Although the question of artificial intelligence might seem to be peripheral to the issues we deal with here at HLI, the document’s focus on human dignity makes it essential reading for pro-life and pro-family activists. The threats it names are not foreign to us. They are the very threats we have spent decades resisting, now wearing new and more sophisticated clothing.
Indeed, the whole appalling trajectory of the 20th century, from the communist to the sexual revolution, could be described not unfairly as the triumph of materialist technocracy: i.e., the reduction of the human person to a “machine” to be modified and exploited according to extrinsic principles and measures in pursuit of an immanent earthly paradise – a paradise defined by the transhumanist technocrats who are precisely the last people who should be trusted with such an enterprise, and who are very much at the center of the AI revolution.
Babel vs. Jerusalem
Pope Leo XIV begins by clearing away a common, comfortable lie, i.e. the idea that a tool is just a tool, blameless in itself, with everything depending on how we happen to use it.

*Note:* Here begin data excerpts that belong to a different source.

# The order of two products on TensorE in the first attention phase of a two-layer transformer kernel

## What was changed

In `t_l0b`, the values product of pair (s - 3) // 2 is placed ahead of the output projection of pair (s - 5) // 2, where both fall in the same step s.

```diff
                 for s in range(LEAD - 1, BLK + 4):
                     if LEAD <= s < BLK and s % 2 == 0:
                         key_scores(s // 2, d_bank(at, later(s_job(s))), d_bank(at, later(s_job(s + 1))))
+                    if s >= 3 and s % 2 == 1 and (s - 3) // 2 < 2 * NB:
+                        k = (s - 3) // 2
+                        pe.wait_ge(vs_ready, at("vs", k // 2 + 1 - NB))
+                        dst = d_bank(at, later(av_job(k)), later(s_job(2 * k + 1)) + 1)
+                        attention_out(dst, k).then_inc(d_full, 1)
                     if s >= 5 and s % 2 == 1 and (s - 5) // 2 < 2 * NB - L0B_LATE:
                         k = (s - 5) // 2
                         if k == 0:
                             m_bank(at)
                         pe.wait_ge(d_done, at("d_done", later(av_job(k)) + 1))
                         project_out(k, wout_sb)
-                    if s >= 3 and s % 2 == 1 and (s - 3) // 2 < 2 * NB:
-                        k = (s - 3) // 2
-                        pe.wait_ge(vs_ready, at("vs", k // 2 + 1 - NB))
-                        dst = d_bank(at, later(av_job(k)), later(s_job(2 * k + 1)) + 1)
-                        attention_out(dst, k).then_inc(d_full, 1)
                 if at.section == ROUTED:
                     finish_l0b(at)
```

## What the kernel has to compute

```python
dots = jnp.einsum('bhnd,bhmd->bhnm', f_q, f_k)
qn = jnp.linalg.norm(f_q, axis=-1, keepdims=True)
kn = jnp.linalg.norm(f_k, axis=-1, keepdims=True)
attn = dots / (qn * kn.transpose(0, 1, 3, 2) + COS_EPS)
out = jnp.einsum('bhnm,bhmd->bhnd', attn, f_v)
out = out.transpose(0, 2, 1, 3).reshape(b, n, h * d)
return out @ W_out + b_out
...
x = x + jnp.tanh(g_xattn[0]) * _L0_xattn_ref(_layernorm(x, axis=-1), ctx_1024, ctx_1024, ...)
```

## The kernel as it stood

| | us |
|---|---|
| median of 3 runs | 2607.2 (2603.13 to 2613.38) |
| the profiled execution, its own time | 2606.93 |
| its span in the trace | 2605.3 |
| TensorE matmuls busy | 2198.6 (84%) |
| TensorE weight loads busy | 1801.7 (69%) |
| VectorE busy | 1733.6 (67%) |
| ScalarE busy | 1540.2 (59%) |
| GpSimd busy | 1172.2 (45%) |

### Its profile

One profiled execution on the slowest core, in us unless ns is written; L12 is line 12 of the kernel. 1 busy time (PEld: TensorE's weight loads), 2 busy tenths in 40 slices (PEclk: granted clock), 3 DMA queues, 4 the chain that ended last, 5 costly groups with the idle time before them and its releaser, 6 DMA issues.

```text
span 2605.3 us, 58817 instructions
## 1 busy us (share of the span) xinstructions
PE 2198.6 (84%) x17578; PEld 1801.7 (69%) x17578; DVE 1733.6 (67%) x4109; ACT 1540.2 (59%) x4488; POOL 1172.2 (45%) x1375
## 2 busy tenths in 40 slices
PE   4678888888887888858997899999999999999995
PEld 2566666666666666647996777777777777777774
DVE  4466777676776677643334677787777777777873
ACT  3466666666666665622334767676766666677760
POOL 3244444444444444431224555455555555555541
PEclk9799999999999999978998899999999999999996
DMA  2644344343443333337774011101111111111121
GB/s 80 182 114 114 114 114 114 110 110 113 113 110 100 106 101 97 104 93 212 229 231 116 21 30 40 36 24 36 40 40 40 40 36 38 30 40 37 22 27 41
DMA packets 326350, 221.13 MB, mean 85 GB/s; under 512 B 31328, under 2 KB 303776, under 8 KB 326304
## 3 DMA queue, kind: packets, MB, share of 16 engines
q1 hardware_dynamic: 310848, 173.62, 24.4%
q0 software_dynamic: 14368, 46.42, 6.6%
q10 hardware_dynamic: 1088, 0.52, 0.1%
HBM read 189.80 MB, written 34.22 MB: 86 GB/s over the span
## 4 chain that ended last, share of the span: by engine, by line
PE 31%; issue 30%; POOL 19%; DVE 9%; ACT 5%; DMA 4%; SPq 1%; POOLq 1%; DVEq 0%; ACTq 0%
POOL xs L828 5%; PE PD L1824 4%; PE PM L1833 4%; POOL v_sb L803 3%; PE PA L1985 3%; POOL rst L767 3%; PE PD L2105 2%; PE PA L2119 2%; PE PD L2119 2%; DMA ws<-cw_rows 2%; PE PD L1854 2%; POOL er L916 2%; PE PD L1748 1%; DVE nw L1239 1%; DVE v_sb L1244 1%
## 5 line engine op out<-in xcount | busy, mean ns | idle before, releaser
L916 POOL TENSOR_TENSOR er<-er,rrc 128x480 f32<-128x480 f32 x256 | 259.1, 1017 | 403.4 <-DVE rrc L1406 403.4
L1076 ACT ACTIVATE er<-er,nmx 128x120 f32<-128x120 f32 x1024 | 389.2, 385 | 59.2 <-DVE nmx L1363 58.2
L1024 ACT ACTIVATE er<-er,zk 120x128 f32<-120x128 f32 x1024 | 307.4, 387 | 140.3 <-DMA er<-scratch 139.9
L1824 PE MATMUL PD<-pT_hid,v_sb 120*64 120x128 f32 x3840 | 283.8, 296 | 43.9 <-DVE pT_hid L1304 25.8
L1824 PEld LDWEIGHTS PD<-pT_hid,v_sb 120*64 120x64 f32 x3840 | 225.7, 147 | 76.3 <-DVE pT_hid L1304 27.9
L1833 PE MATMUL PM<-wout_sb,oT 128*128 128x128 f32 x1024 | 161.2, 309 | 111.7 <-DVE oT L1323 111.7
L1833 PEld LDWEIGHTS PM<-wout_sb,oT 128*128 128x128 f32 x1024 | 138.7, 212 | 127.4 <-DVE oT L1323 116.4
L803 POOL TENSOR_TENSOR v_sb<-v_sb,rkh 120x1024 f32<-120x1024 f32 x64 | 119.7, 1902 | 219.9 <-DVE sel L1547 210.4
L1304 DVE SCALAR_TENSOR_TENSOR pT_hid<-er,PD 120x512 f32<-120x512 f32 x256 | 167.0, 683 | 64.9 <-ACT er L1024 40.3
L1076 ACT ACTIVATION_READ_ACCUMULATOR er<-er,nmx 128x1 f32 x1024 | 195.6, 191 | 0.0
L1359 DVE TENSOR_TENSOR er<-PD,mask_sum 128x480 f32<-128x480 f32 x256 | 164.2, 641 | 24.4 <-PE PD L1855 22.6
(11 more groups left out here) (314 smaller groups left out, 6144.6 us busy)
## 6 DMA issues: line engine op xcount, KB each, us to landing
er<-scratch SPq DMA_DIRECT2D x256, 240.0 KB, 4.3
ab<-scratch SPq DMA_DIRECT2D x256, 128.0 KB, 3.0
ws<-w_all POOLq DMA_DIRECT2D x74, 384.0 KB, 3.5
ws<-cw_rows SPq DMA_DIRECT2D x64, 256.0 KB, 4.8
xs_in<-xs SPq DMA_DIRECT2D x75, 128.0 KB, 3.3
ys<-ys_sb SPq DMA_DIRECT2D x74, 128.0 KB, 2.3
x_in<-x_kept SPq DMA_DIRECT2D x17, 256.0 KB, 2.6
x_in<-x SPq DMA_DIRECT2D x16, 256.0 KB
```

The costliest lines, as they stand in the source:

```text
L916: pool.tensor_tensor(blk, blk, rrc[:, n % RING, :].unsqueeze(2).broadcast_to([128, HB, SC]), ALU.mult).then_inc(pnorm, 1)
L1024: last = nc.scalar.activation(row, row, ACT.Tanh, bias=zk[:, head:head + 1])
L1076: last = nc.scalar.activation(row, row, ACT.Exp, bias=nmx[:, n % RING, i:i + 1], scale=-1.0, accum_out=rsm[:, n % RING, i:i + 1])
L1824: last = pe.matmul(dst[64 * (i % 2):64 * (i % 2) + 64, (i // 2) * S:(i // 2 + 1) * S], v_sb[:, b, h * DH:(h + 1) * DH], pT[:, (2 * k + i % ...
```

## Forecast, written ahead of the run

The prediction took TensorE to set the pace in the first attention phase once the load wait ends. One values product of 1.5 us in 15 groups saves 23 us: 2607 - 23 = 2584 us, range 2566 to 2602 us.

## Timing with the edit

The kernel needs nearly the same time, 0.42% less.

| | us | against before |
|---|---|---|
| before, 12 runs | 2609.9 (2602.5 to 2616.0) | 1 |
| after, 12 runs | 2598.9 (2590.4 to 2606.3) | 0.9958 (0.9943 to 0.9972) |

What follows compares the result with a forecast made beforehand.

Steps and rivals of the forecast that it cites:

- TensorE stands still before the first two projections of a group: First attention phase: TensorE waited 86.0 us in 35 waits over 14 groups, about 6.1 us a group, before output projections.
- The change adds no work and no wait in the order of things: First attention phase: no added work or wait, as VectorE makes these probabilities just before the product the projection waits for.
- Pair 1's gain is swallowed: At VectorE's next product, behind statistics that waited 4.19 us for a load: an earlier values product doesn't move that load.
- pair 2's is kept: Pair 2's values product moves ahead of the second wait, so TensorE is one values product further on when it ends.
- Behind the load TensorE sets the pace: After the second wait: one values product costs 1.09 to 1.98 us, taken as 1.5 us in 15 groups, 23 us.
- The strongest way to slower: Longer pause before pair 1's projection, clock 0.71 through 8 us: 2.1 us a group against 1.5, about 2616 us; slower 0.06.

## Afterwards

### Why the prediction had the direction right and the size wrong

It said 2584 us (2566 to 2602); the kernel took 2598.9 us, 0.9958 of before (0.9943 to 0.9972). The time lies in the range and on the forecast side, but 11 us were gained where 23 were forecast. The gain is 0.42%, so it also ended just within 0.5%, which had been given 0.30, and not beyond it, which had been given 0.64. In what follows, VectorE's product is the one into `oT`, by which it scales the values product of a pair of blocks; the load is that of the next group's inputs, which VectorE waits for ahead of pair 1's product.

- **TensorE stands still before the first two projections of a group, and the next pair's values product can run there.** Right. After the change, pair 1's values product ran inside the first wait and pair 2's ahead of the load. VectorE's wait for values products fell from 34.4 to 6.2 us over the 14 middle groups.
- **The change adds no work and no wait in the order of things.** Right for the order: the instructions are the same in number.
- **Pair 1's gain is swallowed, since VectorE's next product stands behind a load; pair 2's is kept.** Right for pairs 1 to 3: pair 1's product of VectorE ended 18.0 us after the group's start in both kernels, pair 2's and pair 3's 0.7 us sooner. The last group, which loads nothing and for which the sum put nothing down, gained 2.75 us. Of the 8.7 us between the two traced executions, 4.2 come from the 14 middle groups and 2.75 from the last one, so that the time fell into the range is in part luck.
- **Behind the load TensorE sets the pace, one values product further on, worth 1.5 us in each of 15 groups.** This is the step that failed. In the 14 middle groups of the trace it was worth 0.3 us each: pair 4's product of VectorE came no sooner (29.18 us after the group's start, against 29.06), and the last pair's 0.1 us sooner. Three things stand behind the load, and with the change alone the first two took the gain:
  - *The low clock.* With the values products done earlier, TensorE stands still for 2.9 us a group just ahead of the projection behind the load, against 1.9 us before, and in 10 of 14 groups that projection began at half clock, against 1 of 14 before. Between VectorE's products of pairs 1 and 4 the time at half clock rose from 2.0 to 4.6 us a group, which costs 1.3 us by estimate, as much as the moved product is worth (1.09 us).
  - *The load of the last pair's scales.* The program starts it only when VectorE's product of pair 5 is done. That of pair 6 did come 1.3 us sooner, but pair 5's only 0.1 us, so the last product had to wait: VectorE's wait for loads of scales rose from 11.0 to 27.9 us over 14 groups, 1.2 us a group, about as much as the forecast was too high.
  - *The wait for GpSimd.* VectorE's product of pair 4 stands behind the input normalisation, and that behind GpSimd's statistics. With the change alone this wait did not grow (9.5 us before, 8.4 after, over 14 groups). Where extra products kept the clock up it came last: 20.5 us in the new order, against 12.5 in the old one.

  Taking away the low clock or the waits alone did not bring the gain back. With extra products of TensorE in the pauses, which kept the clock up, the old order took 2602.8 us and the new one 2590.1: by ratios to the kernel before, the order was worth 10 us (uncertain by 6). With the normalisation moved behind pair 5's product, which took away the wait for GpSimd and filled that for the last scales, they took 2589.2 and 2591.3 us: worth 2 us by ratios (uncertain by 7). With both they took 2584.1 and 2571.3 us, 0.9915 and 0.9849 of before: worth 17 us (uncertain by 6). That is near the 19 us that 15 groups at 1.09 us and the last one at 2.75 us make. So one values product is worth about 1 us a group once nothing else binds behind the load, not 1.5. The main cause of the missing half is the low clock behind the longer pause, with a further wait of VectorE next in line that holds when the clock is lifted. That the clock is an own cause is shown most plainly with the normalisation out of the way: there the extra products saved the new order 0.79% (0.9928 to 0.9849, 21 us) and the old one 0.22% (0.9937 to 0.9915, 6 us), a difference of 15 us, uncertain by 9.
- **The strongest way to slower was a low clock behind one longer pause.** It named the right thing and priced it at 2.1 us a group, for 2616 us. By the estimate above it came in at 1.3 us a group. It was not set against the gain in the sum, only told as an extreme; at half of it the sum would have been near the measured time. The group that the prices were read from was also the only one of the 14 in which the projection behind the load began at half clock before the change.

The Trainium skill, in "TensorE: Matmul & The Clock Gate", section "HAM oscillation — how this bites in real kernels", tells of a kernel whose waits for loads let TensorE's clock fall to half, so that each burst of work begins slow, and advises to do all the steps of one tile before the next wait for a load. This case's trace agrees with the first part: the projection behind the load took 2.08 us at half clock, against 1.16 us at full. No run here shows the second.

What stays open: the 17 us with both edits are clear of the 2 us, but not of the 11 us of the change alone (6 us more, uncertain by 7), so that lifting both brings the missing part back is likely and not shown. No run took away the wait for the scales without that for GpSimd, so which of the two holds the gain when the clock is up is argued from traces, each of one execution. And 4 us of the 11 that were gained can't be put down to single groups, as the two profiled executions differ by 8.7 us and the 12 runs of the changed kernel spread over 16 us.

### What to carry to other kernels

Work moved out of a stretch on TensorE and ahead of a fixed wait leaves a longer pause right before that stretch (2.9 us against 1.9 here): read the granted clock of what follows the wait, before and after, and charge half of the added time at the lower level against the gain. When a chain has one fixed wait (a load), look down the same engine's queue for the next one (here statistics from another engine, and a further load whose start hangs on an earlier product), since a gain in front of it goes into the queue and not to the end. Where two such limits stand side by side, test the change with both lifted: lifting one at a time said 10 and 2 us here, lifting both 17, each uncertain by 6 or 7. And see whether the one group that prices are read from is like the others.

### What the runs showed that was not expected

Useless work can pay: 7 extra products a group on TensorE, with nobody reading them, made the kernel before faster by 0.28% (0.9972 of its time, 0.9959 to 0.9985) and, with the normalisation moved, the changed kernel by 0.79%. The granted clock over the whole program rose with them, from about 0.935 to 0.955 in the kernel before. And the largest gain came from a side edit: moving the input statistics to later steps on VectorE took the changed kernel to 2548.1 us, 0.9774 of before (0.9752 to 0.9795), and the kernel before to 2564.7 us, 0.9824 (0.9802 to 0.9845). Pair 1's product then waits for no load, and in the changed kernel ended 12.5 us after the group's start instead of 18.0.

There is a half-truth there, and he grants it. “In the abstract,” he writes, technology “is not a solution to humanity’s problems, just as it is not inherently evil.” But then comes the correction: “In practice, however, technology is never neutral, because it takes on the characteristics of those who devise, finance, regulate and use it” (no. 9).
Here it’s impossible not to recall Marshall McCluhan’s famous adage that “the medium is the message.” In other words, every technology has a hidden internal logic that shapes its uses and users in often subtle and hidden ways, and which is often quietly guided by a small number of technocrats who devise and control the technologies.
We now know this is true from a purely neurological, physiological level. No matter how “edifying” a television show might be, for instance, we know there is an inherent passivity in how people watch TV, which changes how they interact with the world.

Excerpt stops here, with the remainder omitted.